Cyclic voltammetry and potentiodynamic polarization studies of chalcopyrite concentrate in glycine medium

Cyclic voltammetry and potentiodynamic polarization analyses were utilized to investigate the mechanism and kinetics of glycine leaching reactions for chalcopyrite. The effects of pH (9-12), temperature (30-90 degrees C) and glycine concentration (0-2 mol/L) on corrosion current density, corrosion potential and cyclic voltammograms were investigated using chalcopyrite concentrate-carbon paste electrodes. Results showed that an increase in the glycine concentration from 0 to 2 mol/L led to an increased oxidation peak current density. Under the same conditions, corrosion current density was found to change from approximately 28 to 89 mu A/cm(2), whereas corrosion potential was decreased from -80 to -130 mV. Elevated temperatures enhanced the measured current densities up to 60 degrees C; however, above this level, current density was observed to decrease. A similar current density behavior was determined with pH. A pH change from 9 to 10.5 resulted in an increase in current density and pH higher than 10.5 gave rise to a reduced current density.

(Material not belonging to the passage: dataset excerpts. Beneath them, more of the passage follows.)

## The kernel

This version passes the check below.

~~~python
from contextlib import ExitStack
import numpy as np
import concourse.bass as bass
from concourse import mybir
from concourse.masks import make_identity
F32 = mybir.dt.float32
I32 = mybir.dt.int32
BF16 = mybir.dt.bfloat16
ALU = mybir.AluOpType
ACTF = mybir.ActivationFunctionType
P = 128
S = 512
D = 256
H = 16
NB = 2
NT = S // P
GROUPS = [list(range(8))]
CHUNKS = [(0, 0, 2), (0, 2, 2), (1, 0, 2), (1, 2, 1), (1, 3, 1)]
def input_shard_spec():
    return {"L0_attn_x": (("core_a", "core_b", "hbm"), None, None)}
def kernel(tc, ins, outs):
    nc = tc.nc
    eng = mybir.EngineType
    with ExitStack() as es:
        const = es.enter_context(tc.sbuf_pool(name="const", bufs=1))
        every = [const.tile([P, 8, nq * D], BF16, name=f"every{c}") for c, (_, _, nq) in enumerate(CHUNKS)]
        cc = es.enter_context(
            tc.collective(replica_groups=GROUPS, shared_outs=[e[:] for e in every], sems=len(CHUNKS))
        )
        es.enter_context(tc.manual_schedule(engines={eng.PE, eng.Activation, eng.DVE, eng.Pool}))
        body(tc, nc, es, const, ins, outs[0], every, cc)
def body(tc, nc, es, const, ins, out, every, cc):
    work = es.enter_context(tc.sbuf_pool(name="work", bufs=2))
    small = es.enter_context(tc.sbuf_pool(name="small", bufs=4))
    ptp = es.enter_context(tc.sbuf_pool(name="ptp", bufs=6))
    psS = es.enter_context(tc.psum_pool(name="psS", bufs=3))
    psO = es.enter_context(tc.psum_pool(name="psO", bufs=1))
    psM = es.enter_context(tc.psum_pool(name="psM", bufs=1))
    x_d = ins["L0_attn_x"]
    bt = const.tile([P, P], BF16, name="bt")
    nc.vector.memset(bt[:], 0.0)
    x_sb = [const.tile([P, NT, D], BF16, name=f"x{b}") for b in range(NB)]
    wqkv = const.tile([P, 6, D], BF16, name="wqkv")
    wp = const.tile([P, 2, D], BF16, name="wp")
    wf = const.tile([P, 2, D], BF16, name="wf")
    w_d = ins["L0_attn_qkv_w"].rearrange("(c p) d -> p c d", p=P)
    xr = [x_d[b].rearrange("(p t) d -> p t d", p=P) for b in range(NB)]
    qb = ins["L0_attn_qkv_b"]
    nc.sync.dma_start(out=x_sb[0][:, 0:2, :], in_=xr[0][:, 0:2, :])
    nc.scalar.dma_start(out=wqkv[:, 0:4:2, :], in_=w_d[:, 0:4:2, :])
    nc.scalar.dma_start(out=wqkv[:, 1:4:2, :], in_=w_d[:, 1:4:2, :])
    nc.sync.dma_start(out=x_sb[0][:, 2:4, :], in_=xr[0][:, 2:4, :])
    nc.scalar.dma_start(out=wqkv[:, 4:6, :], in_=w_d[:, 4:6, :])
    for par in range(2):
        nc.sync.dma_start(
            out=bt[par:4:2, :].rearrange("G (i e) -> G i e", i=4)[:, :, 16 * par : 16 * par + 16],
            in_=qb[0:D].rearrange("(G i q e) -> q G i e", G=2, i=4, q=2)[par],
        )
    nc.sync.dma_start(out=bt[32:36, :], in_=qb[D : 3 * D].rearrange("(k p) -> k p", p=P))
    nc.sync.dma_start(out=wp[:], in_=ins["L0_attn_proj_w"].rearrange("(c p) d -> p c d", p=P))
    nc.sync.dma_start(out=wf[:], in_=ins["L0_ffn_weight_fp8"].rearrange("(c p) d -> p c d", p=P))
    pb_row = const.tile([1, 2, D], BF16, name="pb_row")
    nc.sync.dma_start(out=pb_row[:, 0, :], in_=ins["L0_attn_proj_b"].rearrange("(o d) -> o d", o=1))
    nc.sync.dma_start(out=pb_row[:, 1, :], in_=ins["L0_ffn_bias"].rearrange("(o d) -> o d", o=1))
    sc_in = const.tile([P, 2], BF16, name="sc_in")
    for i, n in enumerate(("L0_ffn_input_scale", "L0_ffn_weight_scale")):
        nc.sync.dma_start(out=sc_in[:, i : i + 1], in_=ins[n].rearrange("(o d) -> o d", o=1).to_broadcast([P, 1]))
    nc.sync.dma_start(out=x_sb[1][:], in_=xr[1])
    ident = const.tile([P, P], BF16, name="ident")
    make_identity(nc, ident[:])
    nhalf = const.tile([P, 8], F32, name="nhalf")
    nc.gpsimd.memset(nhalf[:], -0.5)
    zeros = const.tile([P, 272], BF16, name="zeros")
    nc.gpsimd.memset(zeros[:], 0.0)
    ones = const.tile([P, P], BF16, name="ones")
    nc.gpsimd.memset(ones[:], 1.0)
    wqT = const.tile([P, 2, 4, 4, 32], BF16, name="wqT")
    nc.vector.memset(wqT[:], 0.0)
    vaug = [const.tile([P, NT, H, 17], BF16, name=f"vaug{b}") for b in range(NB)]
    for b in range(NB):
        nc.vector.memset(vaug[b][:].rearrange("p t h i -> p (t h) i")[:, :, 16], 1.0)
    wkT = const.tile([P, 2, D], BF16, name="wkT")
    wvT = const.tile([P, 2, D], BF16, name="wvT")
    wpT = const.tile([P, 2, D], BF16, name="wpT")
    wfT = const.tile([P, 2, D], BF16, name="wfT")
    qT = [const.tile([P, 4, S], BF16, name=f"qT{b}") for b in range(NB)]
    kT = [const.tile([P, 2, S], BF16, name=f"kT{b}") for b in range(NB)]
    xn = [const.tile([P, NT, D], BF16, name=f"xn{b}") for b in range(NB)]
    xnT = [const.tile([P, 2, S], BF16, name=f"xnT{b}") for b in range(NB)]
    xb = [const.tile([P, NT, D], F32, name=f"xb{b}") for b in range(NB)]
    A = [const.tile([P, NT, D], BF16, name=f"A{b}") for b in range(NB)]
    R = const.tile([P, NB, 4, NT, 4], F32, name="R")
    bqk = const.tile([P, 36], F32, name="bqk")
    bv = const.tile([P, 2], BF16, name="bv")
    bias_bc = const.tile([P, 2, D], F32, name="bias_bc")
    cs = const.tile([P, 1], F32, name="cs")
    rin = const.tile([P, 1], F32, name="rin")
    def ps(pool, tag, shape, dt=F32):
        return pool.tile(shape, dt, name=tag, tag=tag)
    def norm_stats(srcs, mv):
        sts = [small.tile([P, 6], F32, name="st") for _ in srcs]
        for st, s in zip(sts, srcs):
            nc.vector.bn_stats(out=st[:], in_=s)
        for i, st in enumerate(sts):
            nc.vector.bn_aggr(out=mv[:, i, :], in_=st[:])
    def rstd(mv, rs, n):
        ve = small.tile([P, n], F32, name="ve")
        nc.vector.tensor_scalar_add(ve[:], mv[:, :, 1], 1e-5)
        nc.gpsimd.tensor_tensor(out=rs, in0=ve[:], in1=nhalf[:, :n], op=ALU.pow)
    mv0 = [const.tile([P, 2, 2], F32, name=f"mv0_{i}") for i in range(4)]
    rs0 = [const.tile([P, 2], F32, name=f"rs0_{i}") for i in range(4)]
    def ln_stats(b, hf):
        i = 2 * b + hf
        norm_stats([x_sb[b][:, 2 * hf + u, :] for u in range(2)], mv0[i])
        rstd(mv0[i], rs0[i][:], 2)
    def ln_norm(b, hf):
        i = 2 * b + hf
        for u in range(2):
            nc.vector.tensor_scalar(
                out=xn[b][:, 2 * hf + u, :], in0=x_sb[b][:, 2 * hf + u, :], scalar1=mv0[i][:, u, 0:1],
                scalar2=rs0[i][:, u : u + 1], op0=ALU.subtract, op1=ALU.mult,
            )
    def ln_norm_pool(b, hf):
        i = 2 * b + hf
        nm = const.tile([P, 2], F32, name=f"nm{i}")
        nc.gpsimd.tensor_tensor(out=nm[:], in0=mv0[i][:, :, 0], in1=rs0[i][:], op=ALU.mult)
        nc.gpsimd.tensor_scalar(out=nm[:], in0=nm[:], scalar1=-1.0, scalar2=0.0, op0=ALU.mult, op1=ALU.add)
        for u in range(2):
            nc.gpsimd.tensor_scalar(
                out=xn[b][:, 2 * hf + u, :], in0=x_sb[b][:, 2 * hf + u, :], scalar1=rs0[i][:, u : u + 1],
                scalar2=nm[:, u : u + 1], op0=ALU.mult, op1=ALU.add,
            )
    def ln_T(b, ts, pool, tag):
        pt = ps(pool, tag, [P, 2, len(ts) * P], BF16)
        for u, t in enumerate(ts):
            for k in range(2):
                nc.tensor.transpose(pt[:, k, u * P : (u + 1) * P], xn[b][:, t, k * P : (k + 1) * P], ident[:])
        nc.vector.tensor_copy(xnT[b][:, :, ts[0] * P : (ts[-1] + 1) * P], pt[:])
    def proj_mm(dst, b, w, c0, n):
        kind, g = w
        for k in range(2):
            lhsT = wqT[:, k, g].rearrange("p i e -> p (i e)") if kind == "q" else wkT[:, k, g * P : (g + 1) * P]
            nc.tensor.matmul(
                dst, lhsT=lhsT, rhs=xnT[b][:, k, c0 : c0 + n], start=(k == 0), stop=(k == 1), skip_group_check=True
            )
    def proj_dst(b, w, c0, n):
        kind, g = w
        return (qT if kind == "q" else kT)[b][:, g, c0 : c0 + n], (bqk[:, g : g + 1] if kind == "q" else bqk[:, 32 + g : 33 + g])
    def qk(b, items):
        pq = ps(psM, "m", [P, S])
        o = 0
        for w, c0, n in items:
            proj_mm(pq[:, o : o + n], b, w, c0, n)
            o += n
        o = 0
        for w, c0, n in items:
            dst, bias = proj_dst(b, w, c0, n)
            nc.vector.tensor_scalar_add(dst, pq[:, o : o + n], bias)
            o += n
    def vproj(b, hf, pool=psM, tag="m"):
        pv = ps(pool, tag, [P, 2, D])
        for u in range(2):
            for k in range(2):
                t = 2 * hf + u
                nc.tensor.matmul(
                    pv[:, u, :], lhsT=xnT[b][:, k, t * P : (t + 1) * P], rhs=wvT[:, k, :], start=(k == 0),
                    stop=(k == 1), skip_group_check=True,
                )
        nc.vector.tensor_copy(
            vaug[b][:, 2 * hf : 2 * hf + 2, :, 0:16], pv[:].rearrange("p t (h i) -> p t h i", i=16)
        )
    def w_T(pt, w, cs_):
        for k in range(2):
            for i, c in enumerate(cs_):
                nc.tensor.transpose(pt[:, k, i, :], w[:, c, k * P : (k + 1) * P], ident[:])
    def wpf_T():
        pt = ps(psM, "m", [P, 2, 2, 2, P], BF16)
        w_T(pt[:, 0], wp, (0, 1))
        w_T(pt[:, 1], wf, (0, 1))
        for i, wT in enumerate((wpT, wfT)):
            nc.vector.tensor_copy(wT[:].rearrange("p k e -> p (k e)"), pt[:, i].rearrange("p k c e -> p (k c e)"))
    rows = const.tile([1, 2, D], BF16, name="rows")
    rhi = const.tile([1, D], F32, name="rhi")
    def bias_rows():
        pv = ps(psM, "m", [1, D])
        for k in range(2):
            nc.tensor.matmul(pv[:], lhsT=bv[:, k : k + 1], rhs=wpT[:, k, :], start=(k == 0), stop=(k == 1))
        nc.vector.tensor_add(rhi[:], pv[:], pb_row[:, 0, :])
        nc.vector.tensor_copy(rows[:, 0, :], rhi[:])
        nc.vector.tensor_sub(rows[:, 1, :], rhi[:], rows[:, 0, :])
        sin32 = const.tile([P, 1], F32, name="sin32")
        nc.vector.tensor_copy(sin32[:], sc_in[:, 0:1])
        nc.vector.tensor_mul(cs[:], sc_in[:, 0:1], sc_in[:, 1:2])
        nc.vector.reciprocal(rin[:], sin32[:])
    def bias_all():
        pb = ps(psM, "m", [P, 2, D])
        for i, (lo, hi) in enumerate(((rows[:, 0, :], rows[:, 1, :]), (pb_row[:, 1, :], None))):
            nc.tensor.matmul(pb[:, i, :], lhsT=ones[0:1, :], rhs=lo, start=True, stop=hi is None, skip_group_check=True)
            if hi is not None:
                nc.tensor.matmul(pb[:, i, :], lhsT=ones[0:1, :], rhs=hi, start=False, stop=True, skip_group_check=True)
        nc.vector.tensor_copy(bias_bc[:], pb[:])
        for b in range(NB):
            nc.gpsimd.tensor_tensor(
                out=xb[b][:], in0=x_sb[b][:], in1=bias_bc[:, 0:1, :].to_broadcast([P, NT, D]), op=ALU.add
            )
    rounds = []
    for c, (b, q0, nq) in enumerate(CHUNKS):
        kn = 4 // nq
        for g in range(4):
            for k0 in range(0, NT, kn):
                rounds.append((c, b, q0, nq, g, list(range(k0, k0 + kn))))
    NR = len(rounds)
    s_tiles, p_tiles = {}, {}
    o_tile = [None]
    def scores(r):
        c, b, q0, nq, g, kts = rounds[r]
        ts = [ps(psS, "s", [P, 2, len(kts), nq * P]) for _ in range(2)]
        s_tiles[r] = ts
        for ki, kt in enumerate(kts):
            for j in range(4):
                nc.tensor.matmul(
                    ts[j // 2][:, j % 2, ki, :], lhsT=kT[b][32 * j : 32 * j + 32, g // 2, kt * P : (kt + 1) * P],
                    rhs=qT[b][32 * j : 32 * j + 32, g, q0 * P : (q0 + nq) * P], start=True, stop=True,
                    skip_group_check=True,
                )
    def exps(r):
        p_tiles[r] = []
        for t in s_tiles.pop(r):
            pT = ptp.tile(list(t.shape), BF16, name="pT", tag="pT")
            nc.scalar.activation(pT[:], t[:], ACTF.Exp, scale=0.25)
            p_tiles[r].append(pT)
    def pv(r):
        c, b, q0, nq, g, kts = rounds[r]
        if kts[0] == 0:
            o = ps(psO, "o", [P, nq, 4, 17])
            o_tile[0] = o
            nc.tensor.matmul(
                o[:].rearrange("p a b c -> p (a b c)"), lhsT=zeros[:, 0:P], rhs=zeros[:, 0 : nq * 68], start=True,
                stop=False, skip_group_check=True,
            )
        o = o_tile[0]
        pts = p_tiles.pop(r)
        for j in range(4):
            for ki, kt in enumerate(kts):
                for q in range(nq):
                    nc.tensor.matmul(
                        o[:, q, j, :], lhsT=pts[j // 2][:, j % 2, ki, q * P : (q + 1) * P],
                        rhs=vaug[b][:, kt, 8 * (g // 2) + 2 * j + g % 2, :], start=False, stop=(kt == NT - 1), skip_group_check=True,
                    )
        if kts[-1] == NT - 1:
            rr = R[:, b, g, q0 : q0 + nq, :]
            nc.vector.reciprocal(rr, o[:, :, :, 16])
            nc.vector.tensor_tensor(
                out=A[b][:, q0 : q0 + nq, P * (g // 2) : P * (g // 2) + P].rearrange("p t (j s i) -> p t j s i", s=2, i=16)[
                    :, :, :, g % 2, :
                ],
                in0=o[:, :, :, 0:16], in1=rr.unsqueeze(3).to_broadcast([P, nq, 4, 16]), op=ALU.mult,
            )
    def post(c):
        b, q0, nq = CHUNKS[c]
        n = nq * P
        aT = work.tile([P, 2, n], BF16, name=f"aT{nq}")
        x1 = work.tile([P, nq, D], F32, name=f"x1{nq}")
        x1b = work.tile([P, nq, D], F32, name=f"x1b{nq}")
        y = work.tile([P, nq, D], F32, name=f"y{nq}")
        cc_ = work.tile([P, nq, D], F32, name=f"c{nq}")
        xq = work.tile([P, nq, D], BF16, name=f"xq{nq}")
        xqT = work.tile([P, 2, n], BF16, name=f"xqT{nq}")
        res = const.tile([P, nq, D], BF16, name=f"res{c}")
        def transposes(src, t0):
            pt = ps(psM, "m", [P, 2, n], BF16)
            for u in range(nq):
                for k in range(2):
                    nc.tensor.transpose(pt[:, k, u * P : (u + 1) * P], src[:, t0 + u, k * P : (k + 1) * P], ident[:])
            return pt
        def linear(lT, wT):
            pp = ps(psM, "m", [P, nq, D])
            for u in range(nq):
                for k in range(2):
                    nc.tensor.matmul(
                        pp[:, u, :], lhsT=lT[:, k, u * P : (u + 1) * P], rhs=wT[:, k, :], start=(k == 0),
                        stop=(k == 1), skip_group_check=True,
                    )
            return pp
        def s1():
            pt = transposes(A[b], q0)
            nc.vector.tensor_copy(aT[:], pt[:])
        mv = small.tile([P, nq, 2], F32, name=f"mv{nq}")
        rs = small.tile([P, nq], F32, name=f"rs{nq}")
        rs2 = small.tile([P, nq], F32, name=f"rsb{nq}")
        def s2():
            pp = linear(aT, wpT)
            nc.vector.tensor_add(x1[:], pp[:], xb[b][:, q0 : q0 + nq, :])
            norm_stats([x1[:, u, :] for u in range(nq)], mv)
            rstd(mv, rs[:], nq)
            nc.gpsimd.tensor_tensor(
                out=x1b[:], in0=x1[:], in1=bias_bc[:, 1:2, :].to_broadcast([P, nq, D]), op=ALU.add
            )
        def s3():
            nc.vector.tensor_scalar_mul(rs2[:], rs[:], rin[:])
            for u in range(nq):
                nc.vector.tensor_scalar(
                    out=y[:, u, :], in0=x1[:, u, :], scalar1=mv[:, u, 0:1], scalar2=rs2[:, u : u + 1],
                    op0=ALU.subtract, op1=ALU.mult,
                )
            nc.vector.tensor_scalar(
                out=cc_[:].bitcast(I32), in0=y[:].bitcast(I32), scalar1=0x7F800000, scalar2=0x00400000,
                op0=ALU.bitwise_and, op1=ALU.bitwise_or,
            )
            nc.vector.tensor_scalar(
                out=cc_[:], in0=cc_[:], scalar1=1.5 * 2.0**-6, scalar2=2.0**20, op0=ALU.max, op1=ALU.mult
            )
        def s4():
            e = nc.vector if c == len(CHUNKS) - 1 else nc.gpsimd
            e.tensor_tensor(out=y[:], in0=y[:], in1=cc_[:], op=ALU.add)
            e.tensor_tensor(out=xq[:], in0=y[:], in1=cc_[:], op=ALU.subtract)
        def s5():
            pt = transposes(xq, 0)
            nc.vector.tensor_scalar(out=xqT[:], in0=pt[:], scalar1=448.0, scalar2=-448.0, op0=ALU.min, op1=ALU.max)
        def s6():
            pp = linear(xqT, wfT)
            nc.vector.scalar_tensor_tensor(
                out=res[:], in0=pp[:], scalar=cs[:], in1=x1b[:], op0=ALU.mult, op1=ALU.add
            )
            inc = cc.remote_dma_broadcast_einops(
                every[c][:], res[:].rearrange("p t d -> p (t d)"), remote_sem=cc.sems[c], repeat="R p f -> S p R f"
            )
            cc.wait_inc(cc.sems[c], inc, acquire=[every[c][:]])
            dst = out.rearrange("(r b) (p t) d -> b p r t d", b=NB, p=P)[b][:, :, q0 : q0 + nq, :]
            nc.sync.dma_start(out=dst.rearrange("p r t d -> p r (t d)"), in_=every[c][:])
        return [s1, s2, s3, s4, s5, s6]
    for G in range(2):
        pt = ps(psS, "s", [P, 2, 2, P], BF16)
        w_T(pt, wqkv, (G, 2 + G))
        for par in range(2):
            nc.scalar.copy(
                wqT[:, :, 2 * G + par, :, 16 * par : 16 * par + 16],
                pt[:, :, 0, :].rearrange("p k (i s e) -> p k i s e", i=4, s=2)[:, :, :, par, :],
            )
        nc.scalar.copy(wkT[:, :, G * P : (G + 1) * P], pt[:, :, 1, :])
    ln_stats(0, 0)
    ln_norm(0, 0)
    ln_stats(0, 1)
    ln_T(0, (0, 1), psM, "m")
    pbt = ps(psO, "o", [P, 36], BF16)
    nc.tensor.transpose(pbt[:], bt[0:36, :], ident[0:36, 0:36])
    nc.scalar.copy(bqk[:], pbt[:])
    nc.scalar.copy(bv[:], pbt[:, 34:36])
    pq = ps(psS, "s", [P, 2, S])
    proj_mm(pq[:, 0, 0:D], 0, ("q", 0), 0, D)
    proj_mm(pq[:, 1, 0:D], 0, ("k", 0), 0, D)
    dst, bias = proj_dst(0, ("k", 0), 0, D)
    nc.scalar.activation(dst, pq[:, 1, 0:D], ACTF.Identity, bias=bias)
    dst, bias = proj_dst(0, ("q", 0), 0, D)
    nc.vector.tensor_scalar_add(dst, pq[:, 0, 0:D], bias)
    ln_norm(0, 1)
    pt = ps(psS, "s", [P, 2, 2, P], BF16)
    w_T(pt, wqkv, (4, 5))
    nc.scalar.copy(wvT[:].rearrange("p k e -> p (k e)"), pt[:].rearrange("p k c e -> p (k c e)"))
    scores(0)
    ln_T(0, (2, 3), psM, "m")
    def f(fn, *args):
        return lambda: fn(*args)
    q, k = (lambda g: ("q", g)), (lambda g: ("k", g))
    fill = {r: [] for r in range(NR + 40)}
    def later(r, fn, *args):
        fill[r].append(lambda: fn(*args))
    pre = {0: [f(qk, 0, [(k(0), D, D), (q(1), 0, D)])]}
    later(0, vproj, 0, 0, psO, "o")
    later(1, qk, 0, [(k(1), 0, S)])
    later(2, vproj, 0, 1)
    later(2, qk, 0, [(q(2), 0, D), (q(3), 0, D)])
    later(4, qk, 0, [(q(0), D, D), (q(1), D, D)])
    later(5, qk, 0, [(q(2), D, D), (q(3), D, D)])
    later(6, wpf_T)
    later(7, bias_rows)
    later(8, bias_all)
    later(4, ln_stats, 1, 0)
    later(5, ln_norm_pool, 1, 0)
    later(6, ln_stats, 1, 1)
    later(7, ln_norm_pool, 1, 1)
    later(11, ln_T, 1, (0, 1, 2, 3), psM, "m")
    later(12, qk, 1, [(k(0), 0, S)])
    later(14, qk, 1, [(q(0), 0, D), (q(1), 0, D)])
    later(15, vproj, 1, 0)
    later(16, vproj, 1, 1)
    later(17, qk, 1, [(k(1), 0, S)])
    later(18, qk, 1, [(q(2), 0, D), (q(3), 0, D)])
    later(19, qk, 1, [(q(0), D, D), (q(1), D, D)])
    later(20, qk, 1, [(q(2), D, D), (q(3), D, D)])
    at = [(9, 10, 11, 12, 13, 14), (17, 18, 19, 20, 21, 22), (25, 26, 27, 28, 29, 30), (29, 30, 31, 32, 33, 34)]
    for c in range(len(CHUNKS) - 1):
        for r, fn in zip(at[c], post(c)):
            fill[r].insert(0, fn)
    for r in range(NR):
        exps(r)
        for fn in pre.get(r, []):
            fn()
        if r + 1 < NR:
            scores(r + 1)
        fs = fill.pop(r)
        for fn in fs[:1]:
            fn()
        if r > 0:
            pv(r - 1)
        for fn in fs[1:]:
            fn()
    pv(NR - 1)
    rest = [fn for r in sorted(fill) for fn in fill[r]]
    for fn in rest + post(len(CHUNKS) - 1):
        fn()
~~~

In addition, the thermodynamic stability of copper and iron oxides was found to increase at higher temperatures.

Automated summary

The mechanism and kinetics of glycine leaching reactions for chalcopyrite were investigated using cyclic voltammetry and potentiodynamic polarization analyses. Factors such as pH, temperature, and glycine concentration were found to affect corrosion current density, corrosion potential, and cyclic voltammograms. Increasing glycine concentration led to higher oxidation peak current density, while elevated temperatures initially increased measured current densities before causing a decrease. pH changes also had a significant impact on current density behavior.